Credi molto nel dialogo e in un mondo apparentemente senza confini, soprattutto ideologici e culturali?
«A me piace molto il dialogo con il contesto. Per me è importante che l’opera diventi culturalmente interessante. Quando viene esibita in un contesto particolare, crea un dialogo che potrebbe essere distruttivo – come quello di Keita Miyazaki – ma in realtà non lo è. Nel caso di Golser, è un dialogo tra vari materiali: il ferro, la roccia e il legno». 

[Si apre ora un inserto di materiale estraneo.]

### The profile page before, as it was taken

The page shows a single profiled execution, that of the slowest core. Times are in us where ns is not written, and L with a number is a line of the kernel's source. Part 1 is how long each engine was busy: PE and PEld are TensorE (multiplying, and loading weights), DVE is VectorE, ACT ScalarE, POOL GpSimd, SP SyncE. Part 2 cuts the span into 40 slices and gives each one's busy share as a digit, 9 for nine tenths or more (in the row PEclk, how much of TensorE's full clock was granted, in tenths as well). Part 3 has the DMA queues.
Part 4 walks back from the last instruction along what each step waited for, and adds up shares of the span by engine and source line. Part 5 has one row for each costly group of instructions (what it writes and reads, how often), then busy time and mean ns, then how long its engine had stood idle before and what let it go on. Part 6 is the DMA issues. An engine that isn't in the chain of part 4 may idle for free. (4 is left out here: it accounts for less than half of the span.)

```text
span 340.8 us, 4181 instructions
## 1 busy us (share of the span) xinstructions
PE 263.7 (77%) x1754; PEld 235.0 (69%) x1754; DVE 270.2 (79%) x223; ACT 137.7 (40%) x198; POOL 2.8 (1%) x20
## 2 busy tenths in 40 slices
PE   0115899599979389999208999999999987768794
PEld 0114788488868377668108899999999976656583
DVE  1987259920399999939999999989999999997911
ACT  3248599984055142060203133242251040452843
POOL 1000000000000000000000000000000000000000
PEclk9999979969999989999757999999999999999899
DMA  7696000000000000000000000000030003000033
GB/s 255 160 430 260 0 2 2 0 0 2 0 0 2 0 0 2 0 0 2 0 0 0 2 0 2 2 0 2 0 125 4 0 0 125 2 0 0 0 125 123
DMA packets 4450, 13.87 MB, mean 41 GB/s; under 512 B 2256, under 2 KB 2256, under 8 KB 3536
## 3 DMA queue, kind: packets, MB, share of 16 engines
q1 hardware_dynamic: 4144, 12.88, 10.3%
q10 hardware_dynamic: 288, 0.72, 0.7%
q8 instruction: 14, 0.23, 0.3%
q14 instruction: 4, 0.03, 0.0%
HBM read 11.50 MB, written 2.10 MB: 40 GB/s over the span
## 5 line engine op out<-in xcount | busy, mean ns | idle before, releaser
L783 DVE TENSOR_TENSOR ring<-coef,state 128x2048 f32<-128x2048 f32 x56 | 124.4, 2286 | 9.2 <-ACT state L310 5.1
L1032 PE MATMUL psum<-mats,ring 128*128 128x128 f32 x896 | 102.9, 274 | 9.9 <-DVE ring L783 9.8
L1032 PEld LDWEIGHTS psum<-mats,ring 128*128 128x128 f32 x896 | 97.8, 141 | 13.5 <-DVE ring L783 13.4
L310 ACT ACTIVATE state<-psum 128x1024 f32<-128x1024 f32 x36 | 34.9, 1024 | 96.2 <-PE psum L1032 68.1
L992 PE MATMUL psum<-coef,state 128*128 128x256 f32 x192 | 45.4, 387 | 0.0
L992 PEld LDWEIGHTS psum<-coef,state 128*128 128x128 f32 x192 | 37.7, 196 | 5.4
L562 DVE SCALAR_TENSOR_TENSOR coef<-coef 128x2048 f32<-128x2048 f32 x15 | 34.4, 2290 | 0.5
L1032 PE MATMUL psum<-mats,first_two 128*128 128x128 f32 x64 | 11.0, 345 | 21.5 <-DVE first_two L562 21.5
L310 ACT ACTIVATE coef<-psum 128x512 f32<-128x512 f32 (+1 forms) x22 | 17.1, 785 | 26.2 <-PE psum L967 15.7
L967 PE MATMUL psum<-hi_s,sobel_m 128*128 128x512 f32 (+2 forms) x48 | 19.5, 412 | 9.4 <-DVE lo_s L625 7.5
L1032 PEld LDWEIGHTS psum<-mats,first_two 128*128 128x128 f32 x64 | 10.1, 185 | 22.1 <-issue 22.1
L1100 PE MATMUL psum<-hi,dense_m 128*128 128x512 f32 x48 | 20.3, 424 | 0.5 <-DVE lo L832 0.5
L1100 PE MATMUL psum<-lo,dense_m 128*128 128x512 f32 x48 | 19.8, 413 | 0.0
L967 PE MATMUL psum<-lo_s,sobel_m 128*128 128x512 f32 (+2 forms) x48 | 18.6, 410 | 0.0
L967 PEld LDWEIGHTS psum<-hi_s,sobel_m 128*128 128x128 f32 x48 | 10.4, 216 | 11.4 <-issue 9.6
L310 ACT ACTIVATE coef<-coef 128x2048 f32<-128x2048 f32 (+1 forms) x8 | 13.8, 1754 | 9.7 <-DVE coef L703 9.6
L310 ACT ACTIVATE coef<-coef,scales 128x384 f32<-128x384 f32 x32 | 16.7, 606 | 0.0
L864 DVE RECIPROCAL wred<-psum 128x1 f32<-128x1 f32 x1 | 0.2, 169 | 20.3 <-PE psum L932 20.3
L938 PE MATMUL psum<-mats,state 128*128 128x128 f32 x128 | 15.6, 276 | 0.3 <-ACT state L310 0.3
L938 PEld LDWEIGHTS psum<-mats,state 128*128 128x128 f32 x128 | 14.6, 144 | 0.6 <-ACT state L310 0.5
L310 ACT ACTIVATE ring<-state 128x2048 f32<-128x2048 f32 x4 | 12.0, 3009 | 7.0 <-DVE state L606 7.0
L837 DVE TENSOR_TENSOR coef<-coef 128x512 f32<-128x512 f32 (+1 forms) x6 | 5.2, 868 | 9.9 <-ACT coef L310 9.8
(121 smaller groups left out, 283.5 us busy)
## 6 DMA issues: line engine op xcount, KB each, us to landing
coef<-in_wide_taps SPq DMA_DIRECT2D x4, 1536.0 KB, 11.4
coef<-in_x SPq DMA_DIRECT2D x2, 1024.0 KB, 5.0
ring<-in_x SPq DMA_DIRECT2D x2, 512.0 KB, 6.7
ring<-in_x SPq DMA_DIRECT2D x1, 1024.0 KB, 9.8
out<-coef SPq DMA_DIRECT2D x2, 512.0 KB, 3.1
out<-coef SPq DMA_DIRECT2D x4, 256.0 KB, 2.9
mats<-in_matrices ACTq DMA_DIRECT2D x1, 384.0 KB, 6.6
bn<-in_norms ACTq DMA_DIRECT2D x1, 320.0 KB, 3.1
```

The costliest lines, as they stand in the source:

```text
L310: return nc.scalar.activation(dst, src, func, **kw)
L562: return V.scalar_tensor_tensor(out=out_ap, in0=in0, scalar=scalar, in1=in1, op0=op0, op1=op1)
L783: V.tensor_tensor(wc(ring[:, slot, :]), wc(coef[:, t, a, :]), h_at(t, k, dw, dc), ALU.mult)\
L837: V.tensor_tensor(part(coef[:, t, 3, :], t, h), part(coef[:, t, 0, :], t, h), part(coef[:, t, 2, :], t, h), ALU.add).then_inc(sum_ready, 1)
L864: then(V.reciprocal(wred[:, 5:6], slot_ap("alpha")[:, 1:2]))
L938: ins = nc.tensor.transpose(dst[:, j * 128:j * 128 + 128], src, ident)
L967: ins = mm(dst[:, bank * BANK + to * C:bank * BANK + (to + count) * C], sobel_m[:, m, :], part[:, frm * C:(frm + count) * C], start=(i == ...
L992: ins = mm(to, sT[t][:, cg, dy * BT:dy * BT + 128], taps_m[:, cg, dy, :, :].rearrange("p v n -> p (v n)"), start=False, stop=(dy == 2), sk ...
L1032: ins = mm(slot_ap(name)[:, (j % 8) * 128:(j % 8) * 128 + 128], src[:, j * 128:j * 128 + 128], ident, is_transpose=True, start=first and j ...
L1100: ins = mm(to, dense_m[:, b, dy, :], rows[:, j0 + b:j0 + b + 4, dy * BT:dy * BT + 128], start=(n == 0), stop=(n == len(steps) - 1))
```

Stai eliminando anche le barriere geografiche.
«Amo viaggiare e credo che nel viaggio ci sia tanto arricchimento culturale. Ho iniziato a viaggiare quando avevo 15 anni, quindi secondo me è importante dare la possibilità a chi non può farlo di conoscere ciò che è al di fuori di un piccolo borgo. Gradara stacca circa 500mila biglietti ad agosto, quindi è un borgo conosciuto. Io punto però ad aiutare giovani, ragazzi e ragazze, che a 13 anni si vogliono avvicinare all’arte e vogliono conoscere anche artisti internazionali. Il mio lavoro è veramente dedicato alla prossima generazione di appassionati d’arte».

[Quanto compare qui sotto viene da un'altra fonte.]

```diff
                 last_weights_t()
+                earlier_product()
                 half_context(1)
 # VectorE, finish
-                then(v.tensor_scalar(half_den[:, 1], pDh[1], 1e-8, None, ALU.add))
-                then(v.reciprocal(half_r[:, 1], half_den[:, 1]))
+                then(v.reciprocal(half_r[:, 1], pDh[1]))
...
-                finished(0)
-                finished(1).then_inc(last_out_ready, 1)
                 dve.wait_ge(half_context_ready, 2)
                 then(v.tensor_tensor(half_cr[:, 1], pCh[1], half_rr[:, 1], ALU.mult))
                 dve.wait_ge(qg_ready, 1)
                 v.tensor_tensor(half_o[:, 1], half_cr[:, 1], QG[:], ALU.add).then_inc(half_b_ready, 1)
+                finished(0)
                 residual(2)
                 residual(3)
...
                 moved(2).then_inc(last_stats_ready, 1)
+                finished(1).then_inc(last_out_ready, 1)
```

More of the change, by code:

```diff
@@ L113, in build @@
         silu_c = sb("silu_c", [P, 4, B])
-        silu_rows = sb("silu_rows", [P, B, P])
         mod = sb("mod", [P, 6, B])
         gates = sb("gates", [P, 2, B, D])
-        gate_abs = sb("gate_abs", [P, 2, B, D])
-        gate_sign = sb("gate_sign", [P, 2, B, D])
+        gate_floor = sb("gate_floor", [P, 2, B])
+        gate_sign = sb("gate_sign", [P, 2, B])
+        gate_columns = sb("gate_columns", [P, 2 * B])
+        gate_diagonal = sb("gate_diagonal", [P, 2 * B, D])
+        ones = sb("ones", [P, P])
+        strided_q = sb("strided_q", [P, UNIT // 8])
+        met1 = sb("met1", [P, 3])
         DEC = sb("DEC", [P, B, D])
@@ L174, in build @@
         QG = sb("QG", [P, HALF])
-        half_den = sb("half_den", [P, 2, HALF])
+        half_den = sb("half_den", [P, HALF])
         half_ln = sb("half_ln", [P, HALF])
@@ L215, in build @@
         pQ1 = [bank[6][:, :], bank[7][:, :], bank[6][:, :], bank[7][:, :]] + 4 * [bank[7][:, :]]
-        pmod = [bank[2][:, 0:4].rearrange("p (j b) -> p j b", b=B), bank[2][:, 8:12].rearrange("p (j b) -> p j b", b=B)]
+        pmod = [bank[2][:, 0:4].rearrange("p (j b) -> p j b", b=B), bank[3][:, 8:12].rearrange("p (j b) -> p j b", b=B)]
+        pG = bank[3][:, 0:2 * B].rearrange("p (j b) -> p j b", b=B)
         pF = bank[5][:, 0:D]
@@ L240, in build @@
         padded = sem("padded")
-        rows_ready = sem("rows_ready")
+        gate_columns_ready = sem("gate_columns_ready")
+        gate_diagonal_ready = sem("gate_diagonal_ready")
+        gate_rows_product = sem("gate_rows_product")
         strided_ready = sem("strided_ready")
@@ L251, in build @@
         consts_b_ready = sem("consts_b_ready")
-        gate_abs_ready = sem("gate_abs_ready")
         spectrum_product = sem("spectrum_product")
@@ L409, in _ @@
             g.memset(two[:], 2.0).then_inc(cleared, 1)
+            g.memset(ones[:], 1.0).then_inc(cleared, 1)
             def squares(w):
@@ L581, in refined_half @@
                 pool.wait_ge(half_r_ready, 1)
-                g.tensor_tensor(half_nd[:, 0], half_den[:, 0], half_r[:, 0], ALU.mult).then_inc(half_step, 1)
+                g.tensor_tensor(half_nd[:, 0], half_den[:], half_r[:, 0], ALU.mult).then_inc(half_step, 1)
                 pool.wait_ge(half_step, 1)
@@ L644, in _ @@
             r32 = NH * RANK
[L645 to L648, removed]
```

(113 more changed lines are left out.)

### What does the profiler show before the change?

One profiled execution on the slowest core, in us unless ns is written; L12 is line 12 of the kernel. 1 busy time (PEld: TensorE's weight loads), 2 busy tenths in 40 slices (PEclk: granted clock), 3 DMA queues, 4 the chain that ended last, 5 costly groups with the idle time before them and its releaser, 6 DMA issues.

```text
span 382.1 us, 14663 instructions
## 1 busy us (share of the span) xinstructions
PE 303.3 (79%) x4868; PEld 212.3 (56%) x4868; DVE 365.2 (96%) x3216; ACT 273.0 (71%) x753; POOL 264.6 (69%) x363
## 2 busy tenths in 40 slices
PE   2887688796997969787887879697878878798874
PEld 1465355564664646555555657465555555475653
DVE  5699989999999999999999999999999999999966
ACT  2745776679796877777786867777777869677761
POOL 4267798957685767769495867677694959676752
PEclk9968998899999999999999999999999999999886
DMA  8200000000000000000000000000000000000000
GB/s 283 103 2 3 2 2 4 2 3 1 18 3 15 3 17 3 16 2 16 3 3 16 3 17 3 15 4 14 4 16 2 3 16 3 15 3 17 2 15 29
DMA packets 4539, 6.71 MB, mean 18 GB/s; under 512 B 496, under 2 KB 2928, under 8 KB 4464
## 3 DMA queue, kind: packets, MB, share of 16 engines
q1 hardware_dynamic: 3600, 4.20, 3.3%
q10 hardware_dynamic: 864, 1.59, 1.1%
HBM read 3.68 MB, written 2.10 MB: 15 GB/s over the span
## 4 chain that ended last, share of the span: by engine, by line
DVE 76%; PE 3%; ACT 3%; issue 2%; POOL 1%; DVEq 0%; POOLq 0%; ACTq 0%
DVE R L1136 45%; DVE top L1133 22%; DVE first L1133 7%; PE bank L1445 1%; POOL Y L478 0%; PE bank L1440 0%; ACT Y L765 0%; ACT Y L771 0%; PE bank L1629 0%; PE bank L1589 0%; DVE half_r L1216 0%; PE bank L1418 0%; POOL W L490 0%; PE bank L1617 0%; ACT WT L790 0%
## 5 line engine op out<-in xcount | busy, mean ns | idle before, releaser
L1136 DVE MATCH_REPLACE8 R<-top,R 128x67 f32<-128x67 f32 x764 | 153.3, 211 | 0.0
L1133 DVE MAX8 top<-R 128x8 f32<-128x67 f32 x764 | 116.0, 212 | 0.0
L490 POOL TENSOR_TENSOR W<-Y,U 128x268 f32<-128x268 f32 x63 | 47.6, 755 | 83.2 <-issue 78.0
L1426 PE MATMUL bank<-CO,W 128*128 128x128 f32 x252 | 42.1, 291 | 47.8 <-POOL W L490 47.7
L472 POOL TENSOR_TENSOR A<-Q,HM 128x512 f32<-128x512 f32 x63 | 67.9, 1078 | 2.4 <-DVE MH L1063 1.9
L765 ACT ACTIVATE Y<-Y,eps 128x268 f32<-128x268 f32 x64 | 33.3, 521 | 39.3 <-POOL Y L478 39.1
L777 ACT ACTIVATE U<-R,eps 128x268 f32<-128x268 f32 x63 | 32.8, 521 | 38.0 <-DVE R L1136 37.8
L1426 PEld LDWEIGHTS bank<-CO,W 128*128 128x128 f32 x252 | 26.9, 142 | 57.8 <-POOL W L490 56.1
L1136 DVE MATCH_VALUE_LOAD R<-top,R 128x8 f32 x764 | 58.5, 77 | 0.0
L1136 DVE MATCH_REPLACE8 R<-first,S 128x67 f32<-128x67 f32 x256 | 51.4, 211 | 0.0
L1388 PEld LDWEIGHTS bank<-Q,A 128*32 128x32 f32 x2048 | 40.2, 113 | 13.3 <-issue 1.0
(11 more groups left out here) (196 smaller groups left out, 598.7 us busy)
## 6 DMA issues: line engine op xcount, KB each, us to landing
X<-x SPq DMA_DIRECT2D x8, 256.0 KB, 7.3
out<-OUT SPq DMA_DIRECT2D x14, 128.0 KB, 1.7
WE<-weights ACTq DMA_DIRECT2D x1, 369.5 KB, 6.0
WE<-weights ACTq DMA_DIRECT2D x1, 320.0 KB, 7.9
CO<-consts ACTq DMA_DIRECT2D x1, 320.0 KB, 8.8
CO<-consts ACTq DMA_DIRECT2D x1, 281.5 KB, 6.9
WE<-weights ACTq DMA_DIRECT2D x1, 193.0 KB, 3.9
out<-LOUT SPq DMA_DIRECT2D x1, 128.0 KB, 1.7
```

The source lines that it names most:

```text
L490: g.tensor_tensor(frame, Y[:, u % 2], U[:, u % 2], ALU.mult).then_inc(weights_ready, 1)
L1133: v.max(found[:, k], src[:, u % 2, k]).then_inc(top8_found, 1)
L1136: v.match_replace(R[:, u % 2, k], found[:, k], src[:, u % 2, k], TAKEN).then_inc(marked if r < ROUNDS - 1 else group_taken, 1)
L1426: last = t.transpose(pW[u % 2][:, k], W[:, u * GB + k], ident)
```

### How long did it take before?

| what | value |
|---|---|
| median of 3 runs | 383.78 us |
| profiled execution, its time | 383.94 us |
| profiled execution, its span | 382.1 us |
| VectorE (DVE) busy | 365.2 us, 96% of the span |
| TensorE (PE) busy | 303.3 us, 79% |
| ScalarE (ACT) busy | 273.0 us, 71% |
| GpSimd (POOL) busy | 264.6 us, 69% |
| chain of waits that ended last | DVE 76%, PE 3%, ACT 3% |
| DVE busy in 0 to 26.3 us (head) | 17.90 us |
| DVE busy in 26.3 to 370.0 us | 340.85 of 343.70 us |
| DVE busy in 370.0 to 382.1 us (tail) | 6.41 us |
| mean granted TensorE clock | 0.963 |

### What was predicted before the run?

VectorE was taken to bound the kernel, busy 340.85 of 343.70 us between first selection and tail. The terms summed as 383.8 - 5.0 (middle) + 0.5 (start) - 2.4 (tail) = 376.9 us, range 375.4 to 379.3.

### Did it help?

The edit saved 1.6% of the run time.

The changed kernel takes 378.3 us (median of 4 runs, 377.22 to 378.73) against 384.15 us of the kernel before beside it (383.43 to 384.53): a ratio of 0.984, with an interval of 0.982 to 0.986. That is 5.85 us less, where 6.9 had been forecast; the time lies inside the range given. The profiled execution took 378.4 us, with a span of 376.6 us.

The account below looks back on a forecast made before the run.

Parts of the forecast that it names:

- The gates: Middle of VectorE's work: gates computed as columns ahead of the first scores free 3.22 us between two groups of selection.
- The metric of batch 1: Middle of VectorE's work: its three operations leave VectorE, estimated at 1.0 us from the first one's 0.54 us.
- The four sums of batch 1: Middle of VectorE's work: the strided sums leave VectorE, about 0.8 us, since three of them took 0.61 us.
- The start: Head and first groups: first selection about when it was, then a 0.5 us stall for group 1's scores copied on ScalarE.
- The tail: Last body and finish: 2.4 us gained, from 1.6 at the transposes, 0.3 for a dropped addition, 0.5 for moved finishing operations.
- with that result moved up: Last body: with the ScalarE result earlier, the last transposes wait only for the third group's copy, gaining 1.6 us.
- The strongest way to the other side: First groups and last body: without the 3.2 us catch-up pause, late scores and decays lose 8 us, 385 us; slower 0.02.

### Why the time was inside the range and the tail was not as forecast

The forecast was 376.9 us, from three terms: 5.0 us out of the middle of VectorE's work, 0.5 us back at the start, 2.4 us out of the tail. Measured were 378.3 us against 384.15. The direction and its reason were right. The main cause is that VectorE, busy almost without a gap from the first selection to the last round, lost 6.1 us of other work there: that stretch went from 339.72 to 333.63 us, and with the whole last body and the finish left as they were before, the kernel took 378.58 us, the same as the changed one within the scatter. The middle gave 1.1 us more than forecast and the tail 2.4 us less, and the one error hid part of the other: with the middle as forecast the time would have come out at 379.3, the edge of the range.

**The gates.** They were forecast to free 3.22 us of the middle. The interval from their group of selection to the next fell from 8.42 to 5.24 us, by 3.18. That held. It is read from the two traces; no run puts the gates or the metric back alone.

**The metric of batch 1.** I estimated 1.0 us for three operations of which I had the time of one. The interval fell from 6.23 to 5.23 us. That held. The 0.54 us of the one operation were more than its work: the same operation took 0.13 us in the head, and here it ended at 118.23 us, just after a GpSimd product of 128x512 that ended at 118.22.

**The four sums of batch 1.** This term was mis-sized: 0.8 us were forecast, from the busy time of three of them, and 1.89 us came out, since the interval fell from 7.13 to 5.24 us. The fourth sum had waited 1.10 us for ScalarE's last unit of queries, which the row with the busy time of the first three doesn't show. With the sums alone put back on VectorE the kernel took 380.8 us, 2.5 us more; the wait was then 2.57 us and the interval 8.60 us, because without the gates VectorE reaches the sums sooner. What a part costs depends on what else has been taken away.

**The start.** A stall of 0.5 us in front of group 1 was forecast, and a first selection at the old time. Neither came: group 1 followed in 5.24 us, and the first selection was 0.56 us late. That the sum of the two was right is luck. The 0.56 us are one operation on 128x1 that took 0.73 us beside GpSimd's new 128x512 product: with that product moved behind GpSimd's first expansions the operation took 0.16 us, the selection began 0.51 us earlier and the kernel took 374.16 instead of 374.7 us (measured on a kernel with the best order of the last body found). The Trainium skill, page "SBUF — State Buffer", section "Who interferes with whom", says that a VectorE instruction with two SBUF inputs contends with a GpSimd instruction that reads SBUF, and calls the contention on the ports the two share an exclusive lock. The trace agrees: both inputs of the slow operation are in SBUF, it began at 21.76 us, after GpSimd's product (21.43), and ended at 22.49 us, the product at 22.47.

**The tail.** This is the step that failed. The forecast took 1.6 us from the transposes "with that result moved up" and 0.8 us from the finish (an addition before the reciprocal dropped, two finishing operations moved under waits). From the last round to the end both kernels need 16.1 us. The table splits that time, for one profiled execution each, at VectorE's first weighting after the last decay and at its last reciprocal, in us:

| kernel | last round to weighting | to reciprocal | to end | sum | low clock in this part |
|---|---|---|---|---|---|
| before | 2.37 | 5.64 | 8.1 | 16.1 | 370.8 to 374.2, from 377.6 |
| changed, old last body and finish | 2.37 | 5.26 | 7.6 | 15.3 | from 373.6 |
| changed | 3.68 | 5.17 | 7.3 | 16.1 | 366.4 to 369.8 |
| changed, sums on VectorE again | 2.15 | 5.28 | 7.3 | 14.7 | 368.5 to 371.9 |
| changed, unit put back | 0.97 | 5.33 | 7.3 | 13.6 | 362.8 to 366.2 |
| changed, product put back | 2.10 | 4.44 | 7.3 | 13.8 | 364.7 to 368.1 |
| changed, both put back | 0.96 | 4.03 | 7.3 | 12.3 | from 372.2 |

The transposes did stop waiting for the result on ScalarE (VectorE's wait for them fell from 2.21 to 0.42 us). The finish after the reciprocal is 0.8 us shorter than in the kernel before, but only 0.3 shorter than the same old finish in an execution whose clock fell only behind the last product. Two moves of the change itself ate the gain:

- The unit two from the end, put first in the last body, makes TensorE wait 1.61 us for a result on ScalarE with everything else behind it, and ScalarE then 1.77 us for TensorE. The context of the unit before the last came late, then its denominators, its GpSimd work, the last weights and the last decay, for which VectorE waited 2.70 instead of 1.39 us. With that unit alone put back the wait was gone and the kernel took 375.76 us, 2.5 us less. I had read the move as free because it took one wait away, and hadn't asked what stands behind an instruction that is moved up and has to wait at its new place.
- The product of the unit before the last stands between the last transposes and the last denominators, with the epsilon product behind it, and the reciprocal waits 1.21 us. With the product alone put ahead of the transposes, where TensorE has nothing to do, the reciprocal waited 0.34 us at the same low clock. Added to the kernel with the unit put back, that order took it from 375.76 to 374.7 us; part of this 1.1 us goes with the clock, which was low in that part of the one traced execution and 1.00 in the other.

Non credi che sia l’unico futuro possibile dell’arte, la commistione?
«È il futuro di tutto, non solo dell’arte. La collaborazione, che sia tra artisti e istituzioni importanti o tra artisti e musei, porta in sé il dialogo. È realmente Il futuro dell’arte, ma anche il futuro dell’arte intesa come teatro, performance, a 360 gradi».

Keita Miyazaki

Una sfida che vale la pena affrontare

Quali sono le sfide più stimolanti di tutta questa avventura?
«Sicuramente la parte burocratica, perché purtroppo è complicato. Però è anche vero che, essendo italiano, riesco a navigare meglio nella nostra burocrazia rispetto a un curatore o un organizzatore di mostre esterno. La verità, tuttavia, è che ho conosciuto persone veramente stupende, che hanno proprio una voglia grande di creare e di dare la possibilità a tutti di essere presenti alle mostre. Sono persone realmente appassionate, interessate, a cui serve magari una spinta, un mezzo».